There is some lack of polish in the playing, especially by comparison with today’s standards, but I don’t think that matters at all. This is a very fine performance of Shostakovich’s most popular symphony and any small orchestral frailties along the way can’t and don’t detract from us. I referred to this as the composer’s most popular symphony, and so it is – nowadays. However, in 1963 I don’t believe that the Fifth was quite as well-known in the West as is now the case. Barbirolli was enterprising in selecting it to add to his repertoire. In one of the appendices to his book, Barbirolli. A Chronicle of a Career (review), Raymond Holden lists no fewer than 22 performances of the Fifth, given between January 1963 and the conductor’s death in 1970. The only other symphony he played was the First, given seven performances, presumably all of them after 1963. In all honesty, I doubt many of the Soviet master’s symphonies would have been natural JB territory – it’s hard to imagine a Barbirolli-led ‘Leningrad’ for instance – though on the evidence of his way with the Fifth I’d have been interested to hear him in the Tenth.

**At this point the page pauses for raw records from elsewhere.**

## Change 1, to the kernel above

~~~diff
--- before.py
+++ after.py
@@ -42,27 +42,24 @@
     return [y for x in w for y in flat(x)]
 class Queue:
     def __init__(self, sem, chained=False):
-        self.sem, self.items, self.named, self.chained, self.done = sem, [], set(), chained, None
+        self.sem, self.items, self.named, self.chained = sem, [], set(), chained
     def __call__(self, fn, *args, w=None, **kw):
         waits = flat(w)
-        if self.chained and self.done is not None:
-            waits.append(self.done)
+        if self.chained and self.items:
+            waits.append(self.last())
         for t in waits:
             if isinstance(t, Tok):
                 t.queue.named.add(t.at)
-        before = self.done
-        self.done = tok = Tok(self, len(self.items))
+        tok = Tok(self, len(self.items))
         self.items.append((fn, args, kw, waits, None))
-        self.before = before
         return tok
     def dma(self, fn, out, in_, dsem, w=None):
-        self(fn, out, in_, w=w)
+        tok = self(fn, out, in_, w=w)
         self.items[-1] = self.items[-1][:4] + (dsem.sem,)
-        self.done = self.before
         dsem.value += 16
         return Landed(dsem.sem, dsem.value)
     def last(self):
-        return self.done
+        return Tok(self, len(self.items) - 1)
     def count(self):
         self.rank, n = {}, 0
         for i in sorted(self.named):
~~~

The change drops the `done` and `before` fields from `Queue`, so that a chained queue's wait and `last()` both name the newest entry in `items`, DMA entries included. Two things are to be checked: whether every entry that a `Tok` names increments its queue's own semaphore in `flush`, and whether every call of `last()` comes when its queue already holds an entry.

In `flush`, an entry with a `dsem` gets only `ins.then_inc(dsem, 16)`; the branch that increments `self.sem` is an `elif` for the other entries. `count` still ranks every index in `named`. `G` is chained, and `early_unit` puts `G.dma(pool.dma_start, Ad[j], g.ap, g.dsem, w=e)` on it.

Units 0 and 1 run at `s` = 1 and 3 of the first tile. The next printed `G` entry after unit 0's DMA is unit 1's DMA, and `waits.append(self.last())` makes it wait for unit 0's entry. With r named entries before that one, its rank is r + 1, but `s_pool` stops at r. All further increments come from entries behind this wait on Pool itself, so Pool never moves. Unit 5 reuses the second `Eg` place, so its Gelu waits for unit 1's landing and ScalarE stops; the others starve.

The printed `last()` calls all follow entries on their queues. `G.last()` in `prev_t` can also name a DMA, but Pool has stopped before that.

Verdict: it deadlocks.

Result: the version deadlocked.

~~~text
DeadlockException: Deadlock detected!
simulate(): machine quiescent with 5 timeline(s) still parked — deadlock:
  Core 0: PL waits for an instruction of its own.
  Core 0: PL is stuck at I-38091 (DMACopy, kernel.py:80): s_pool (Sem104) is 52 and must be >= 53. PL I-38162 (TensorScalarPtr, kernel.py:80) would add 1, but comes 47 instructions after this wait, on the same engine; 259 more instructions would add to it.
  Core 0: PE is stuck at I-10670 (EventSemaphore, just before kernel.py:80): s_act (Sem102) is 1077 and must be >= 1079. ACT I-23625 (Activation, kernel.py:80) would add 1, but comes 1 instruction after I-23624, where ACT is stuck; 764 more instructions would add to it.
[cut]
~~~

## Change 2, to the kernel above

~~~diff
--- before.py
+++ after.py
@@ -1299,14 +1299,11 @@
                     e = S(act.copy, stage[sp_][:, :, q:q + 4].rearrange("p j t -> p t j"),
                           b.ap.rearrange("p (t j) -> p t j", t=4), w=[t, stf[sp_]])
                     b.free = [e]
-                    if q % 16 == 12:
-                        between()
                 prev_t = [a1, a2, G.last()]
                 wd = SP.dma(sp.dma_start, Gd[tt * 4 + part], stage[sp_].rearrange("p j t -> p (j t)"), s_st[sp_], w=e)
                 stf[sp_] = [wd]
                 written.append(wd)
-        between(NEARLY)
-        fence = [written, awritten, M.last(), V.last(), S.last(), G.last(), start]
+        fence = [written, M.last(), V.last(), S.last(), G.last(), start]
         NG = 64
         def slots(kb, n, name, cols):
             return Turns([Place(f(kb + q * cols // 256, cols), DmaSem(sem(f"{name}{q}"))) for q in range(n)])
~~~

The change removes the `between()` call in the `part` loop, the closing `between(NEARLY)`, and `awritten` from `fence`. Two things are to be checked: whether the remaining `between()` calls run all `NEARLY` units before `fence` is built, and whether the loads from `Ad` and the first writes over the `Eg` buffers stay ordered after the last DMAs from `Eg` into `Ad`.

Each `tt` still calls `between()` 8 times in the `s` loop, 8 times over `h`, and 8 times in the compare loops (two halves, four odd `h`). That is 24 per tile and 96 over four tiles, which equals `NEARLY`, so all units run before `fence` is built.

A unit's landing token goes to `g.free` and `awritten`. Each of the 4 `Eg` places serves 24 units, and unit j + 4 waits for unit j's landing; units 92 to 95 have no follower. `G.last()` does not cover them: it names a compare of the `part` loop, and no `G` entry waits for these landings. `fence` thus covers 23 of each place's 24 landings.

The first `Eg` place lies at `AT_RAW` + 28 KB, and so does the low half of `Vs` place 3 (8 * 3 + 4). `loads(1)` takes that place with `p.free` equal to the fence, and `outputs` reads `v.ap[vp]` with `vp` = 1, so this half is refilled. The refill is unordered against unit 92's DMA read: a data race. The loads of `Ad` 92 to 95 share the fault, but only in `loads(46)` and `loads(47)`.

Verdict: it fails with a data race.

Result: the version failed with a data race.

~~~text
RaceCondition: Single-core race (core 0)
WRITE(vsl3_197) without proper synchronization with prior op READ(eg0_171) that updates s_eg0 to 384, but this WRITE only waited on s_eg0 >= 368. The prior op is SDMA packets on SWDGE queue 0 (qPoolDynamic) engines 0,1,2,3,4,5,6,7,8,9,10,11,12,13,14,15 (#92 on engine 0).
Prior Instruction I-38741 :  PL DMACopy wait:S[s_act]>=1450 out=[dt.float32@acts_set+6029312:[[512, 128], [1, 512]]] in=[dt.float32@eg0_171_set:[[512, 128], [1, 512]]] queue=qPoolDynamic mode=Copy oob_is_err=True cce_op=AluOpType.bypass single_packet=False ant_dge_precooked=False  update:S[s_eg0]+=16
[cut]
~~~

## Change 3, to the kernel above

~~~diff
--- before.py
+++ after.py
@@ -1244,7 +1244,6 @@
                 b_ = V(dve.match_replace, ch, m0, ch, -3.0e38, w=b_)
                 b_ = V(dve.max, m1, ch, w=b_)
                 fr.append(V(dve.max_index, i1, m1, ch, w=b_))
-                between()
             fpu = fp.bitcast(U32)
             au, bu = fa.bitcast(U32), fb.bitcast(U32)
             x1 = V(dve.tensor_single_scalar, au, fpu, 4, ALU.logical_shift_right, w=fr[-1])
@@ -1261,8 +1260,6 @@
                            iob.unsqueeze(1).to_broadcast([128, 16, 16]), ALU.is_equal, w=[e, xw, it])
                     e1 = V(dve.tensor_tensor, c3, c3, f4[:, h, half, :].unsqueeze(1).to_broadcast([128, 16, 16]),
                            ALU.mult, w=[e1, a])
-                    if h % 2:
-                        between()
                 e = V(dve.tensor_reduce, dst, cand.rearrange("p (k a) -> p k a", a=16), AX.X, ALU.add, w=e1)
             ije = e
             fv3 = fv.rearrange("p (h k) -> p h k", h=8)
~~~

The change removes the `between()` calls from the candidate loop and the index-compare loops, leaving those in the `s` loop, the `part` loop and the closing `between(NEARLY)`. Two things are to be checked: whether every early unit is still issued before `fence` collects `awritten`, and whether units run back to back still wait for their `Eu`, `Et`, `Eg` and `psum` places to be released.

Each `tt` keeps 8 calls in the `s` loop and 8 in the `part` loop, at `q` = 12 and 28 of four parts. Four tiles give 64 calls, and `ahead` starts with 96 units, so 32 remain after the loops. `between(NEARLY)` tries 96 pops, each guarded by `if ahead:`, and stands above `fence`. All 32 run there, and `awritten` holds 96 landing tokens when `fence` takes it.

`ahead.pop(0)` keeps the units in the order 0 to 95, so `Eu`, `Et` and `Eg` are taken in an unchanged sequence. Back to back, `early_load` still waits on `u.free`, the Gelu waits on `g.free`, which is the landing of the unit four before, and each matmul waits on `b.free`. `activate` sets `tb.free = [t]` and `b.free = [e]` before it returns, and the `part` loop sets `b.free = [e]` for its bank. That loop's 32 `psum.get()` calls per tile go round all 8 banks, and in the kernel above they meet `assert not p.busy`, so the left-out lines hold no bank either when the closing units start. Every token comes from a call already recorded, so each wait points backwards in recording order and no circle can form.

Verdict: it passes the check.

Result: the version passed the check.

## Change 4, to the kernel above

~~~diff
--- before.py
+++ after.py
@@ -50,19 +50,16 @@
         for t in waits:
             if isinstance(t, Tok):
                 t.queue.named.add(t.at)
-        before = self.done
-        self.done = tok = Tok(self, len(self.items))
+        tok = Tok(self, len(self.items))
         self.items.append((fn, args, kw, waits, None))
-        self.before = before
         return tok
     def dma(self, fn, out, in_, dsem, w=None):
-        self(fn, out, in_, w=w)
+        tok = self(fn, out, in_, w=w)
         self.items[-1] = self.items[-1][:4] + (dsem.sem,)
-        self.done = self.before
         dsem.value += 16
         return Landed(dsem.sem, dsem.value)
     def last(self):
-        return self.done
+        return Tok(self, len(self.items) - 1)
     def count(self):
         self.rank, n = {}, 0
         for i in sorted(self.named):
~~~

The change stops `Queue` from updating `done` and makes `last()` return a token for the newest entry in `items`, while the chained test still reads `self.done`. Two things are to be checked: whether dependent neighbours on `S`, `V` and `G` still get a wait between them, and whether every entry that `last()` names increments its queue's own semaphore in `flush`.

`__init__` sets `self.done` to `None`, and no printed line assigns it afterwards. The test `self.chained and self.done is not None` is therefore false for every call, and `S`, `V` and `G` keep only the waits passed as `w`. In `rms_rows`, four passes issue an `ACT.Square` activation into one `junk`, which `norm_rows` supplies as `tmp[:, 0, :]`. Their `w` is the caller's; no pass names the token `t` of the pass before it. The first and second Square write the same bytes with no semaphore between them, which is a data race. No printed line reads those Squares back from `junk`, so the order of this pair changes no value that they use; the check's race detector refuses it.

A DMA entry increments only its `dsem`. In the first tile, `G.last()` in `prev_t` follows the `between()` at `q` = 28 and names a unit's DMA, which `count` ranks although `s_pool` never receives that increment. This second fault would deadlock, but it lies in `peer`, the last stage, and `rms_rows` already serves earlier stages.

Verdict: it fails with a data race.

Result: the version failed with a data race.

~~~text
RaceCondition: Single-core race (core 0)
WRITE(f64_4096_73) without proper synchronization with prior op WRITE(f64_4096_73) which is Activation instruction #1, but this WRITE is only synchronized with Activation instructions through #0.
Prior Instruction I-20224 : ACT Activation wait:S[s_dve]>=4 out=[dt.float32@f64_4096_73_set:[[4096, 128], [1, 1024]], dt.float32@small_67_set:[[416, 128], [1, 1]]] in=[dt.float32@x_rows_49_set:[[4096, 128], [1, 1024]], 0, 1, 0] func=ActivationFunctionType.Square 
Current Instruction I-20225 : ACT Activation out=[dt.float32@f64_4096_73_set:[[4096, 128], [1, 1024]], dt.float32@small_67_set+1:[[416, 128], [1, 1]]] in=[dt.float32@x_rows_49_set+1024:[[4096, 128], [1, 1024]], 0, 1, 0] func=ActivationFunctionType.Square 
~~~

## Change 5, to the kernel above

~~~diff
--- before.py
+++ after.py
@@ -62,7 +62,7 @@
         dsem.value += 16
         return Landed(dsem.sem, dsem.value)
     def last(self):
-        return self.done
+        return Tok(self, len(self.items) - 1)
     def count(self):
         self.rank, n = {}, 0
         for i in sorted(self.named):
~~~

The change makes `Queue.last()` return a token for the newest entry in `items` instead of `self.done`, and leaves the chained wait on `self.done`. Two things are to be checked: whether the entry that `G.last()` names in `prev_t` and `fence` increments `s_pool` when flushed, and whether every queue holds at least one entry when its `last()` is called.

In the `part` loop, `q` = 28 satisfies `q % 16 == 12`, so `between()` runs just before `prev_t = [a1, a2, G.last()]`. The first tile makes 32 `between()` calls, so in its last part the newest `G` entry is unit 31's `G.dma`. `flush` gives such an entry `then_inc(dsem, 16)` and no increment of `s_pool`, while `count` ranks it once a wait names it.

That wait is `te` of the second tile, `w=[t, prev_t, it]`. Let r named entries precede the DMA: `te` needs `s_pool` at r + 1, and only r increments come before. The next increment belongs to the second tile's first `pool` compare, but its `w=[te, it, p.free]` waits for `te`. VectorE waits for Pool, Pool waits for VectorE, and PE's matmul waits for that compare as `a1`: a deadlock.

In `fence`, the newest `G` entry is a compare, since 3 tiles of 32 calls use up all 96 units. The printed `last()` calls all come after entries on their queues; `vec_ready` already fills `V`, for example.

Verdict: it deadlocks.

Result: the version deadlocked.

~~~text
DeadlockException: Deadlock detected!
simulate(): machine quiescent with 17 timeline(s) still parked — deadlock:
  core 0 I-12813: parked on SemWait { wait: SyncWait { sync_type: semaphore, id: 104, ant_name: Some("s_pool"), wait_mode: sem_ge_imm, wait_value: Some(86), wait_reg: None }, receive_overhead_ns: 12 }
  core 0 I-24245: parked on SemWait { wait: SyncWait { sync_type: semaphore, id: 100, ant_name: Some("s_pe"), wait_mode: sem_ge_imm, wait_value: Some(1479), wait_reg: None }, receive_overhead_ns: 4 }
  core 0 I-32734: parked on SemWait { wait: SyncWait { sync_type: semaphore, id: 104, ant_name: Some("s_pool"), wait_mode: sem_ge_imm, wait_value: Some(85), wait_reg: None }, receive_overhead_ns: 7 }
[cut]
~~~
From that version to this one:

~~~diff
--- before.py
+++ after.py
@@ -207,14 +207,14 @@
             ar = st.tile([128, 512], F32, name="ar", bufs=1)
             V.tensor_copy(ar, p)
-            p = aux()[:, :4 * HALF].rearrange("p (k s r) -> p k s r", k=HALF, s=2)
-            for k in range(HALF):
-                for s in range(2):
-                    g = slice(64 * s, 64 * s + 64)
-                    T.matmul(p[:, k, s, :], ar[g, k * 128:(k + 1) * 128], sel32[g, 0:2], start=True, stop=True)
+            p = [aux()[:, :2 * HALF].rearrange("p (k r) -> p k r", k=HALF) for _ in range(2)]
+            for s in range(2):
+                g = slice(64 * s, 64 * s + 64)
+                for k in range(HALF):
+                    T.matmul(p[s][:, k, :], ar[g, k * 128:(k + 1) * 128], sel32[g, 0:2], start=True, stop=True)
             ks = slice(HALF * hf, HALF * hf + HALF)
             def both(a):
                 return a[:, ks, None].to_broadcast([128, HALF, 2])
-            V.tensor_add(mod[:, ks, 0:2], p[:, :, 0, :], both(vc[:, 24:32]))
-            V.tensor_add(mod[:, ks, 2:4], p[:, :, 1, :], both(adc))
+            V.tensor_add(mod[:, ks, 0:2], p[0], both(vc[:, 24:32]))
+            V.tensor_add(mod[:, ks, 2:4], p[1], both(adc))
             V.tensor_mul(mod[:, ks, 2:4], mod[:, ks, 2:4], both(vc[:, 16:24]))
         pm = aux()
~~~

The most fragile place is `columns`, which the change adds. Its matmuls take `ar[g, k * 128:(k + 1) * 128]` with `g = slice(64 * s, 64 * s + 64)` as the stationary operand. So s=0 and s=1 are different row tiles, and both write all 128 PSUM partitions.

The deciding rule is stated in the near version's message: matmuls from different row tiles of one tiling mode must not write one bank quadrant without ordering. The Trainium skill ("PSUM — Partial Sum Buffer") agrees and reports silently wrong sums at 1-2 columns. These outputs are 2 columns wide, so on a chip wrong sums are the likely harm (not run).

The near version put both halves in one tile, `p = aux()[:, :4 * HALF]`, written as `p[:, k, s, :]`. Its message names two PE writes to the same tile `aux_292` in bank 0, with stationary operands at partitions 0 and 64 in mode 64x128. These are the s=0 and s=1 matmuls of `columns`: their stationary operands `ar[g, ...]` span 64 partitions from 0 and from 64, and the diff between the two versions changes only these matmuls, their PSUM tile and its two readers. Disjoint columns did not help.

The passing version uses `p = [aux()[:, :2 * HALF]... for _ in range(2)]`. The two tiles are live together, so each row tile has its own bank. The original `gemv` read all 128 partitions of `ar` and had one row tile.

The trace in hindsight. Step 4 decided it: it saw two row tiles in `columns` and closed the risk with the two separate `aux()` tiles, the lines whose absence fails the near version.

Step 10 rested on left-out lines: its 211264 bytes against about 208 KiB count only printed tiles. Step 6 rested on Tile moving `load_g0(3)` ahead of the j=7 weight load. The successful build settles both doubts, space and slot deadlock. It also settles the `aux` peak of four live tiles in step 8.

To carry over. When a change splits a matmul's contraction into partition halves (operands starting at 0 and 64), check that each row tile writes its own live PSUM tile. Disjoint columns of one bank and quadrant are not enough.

I said earlier that I was glad that collectors have the choice between the two recordings of Barbirolli in the Shostakovich Fifth, even though these were made just weeks apart. If you already have the BBC Legends disc, the question is whether you should invest in this new release. My unequivocal advice is that you should, for two reasons. One is that this disc contains a notable performance of Tod und Verklärung, which is otherwise unavailable. As for the symphony, I think the February performance bespeaks slightly greater experience with the work. However, I did A/B comparisons and I’m convinced that the sound on this Barbirolli Society release is superior. The BBC Legends recording sounds a bit boxy and shrill; at times the sound is rather aggressive. By contrast, there’s much more space round the sound of the orchestra in the January performance. I don’t know the precise venue for the February performance but the Free Trade Hall yielded much more satisfactory results in January. I don’t know what source Ian Jones had for his transfer but his remastering job for the Barbirolli Society is very successful. These recordings are 56 years old now and I was much more conscious of the age factor when listening to the BBC Legends disc.

Admirers of Sir John Barbirolli should certainly seek out this release, especially for his probing account of the Shostakovich.